## [Record excerpts]
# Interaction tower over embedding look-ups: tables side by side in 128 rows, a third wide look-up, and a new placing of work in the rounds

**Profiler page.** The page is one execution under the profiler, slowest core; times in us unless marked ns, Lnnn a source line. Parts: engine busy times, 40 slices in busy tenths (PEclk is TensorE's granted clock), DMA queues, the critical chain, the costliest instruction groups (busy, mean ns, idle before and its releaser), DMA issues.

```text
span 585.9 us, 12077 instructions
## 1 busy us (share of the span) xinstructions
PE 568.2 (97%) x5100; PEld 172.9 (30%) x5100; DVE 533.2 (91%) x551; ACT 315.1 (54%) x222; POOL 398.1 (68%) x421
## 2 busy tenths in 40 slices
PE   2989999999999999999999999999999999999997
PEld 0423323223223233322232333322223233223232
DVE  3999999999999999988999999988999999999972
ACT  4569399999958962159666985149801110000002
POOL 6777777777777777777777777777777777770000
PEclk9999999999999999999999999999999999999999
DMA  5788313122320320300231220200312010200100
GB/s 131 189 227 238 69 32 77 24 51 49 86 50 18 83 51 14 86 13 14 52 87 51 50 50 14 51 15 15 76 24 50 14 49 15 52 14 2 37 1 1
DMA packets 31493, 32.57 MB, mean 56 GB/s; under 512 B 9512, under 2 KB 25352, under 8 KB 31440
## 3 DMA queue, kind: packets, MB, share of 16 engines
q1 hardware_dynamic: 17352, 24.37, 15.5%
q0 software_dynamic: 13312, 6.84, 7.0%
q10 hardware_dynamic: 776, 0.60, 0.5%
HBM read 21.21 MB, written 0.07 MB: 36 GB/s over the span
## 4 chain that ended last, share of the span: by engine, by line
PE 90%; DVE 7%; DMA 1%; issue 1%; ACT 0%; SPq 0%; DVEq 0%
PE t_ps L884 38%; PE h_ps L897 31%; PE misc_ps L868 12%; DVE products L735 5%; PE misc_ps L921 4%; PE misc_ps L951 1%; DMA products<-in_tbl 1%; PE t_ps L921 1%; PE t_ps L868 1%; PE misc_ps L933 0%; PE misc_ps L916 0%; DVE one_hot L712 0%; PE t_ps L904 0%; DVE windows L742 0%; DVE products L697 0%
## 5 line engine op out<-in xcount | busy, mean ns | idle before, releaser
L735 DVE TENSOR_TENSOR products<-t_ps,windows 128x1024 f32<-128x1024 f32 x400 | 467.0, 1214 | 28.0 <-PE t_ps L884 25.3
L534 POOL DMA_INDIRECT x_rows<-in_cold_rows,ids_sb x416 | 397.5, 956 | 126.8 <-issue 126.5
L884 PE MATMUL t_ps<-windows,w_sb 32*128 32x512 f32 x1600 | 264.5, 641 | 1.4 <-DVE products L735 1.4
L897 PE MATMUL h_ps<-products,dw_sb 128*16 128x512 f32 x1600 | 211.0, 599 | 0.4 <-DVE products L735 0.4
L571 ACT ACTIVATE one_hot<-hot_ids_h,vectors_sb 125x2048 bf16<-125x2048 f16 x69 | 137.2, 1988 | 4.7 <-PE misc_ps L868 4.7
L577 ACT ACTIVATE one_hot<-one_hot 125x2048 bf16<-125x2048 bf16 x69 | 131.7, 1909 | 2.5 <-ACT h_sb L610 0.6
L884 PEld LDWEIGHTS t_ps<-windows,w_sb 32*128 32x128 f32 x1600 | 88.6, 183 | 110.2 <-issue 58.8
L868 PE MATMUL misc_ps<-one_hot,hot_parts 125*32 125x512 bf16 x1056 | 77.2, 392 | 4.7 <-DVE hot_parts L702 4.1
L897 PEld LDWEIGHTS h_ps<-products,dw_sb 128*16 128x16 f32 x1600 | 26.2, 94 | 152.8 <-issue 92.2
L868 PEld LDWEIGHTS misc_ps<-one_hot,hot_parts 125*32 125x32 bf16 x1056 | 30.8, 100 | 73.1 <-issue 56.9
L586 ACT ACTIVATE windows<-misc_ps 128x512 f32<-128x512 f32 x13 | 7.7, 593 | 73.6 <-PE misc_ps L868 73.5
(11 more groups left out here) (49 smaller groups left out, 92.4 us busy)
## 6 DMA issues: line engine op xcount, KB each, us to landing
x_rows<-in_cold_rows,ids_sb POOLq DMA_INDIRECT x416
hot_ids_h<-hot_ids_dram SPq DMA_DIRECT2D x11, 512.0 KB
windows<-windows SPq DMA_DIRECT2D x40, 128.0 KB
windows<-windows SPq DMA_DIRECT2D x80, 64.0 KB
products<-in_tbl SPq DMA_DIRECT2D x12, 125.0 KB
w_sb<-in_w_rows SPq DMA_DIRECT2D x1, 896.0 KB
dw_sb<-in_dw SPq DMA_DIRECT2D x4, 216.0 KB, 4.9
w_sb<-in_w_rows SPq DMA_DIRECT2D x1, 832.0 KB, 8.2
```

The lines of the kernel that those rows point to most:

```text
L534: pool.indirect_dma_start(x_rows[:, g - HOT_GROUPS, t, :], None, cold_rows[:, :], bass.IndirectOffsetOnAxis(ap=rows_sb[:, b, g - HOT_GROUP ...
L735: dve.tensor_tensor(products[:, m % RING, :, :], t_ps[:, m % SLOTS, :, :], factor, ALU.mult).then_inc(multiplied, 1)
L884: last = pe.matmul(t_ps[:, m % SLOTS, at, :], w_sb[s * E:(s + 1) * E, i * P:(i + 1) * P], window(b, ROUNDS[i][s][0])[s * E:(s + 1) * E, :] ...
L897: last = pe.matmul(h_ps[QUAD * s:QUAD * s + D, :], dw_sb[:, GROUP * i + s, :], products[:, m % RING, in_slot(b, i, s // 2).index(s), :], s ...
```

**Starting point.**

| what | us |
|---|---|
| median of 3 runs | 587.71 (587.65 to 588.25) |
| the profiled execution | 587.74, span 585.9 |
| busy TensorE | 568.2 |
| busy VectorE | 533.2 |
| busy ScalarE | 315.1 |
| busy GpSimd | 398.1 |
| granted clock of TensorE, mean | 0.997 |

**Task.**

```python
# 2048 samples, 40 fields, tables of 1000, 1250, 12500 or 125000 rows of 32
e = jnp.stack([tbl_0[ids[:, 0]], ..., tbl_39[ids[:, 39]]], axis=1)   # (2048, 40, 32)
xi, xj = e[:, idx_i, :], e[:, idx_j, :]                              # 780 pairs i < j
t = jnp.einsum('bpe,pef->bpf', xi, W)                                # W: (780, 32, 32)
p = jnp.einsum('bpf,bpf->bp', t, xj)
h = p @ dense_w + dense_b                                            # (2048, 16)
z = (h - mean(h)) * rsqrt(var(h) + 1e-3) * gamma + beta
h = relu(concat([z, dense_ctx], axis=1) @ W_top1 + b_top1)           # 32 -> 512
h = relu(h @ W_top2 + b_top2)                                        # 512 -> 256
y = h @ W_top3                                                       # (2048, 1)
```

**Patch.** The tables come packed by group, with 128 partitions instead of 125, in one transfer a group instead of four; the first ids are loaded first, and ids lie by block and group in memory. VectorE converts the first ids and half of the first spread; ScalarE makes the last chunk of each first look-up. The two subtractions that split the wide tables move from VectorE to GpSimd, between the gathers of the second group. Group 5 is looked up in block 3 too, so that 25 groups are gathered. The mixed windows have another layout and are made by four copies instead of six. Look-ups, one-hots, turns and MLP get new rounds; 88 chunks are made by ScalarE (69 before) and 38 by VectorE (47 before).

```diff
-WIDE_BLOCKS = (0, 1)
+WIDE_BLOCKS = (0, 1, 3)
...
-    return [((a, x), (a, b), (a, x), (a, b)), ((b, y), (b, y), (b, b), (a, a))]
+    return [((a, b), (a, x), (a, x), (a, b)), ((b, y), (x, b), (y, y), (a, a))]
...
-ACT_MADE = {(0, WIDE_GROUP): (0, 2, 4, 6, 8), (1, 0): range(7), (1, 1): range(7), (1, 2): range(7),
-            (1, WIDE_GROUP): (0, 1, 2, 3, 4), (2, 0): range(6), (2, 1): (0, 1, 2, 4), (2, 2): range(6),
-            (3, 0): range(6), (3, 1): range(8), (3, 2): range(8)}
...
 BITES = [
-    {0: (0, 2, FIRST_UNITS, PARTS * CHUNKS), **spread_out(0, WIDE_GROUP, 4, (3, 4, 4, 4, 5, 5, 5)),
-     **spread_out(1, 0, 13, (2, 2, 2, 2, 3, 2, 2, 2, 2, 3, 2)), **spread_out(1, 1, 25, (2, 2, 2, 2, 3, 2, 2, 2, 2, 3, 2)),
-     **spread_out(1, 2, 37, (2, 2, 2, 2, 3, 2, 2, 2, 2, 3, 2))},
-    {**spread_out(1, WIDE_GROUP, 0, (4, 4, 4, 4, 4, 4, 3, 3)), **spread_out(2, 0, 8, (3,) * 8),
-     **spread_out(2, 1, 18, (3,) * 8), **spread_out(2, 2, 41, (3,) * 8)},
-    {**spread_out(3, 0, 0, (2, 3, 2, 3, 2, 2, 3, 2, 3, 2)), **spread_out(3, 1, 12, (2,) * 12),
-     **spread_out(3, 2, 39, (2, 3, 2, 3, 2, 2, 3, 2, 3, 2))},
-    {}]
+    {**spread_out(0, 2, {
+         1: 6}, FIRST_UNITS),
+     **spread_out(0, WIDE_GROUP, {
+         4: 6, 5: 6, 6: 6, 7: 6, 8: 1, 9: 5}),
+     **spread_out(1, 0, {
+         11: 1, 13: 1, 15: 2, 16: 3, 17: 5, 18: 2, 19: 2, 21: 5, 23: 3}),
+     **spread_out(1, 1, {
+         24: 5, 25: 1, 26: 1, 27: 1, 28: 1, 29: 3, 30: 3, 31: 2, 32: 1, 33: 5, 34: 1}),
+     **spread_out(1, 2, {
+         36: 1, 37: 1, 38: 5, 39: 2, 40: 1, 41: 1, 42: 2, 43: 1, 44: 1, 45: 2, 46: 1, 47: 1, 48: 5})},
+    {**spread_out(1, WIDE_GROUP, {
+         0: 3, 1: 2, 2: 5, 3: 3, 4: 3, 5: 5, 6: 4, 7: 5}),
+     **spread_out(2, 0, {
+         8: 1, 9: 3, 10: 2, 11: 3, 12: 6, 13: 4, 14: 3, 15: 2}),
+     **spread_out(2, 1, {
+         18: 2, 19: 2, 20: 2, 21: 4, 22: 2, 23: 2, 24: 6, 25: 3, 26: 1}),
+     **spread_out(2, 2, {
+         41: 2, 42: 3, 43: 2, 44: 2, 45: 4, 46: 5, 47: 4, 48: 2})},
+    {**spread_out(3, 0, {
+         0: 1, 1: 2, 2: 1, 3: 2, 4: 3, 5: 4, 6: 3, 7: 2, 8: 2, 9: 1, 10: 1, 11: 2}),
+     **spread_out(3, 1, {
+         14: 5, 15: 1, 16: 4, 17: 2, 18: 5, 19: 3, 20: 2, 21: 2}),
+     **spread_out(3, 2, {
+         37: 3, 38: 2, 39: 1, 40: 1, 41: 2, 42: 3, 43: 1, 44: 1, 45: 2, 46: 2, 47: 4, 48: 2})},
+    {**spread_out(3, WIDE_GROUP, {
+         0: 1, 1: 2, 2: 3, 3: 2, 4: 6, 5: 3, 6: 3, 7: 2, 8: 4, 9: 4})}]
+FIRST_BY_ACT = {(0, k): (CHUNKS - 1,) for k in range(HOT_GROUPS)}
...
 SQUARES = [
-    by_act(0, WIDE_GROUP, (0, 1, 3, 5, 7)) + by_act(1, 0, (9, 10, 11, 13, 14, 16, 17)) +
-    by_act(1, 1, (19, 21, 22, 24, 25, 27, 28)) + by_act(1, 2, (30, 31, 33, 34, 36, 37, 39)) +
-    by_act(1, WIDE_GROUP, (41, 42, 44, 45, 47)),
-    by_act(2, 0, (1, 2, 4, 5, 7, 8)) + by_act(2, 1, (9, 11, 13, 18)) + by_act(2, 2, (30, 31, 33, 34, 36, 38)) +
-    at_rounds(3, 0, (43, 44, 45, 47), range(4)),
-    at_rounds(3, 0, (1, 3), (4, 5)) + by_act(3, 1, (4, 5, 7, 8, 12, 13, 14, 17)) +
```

## [Exercise instructions]
Only a number is wanted. Count the lines of the data that contain "point".

## [Answer box]
2